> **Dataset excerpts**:

════════════════════

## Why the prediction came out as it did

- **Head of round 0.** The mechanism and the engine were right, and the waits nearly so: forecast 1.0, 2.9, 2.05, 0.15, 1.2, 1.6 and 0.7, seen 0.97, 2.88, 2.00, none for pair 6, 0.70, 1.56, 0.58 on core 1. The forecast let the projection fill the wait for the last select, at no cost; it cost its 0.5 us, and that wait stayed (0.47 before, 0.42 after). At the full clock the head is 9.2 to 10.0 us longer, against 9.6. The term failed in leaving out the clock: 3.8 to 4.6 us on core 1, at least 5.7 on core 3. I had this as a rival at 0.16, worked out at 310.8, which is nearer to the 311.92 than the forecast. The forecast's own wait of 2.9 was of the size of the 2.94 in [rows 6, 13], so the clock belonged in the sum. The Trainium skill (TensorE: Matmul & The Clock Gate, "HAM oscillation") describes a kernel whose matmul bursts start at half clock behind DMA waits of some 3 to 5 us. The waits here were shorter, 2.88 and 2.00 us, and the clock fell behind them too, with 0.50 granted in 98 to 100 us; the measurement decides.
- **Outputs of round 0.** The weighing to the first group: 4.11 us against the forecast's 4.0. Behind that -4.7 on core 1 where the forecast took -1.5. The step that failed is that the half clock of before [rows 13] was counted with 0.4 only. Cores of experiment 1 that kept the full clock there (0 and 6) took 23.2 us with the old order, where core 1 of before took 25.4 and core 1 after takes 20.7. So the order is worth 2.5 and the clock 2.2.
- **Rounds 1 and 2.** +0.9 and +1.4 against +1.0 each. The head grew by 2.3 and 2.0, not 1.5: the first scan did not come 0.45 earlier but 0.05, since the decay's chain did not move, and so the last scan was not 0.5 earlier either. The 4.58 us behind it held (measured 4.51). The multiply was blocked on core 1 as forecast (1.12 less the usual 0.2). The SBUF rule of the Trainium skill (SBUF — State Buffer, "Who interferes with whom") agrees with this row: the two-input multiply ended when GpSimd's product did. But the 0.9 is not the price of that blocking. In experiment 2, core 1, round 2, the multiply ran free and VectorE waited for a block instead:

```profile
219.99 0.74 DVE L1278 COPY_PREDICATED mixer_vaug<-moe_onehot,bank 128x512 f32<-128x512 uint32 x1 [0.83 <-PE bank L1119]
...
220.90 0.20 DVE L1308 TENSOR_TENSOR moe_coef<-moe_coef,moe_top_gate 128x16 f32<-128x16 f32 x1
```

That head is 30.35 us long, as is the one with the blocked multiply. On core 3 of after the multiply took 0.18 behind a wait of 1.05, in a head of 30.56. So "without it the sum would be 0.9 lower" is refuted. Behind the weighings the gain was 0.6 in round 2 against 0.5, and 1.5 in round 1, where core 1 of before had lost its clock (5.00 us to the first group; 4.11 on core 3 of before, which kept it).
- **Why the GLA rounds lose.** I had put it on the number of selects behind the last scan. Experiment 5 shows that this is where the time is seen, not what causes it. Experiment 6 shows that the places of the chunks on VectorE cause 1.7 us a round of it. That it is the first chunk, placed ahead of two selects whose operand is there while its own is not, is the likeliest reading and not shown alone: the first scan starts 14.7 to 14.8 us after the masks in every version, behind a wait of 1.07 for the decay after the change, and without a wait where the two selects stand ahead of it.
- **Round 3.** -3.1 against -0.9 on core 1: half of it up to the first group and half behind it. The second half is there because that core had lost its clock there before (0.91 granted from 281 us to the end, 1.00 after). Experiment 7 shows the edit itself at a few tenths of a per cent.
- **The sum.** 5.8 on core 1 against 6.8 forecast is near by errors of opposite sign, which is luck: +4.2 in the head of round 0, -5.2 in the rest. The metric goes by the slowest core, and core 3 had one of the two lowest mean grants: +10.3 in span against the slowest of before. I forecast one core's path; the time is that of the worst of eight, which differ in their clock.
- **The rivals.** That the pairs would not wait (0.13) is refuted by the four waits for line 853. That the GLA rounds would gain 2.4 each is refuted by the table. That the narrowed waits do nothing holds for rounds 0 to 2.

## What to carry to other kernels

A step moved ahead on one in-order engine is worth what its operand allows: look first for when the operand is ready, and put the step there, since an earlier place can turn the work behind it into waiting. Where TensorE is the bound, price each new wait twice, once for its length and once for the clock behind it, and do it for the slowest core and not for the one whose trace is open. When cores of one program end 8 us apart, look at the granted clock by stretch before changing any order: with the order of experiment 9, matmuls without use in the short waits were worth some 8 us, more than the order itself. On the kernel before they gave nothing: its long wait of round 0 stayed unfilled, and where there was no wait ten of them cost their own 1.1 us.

════════════════════

> **WORK ITEM**:
Please show the lines in the entries above that hold the string "since".

> **WRITTEN RESPONSE**:
- **Rounds 1 and 2.** +0.9 and +1.4 against +1.0 each. The head grew by 2.3 and 2.0, not 1.5: the first scan did not come 0.45 earlier but 0.05, since the decay's chain did not move, and so the last scan was not 0.5 earlier either. The 4.58 us behind it held (measured 4.51). The multiply was blocked on core 1 as forecast (1.12 less the usual 0.2). The SBUF rule of the Trainium skill (SBUF — State Buffer, "Who interferes with whom") agrees with this row: the two-input multiply ended when GpSimd's product did. But the 0.9 is not the price of that blocking. In experiment 2, core 1, round 2, the multiply ran free and VectorE waited for a block instead:
A step moved ahead on one in-order engine is worth what its operand allows: look first for when the operand is ready, and put the step there, since an earlier place can turn the work behind it into waiting. Where TensorE is the bound, price each new wait twice, once for its length and once for the clock behind it, and do it for the slowest core and not for the one whose trace is open. When cores of one program end 8 us apart, look at the granted clock by stretch before changing any order: with the order of experiment 9, matmuls without use in the short waits were worth some 8 us, more than the order itself. On the kernel before they gave nothing: its long wait of round 0 stayed unfilled, and where there was no wait ten of them cost their own 1.1 us.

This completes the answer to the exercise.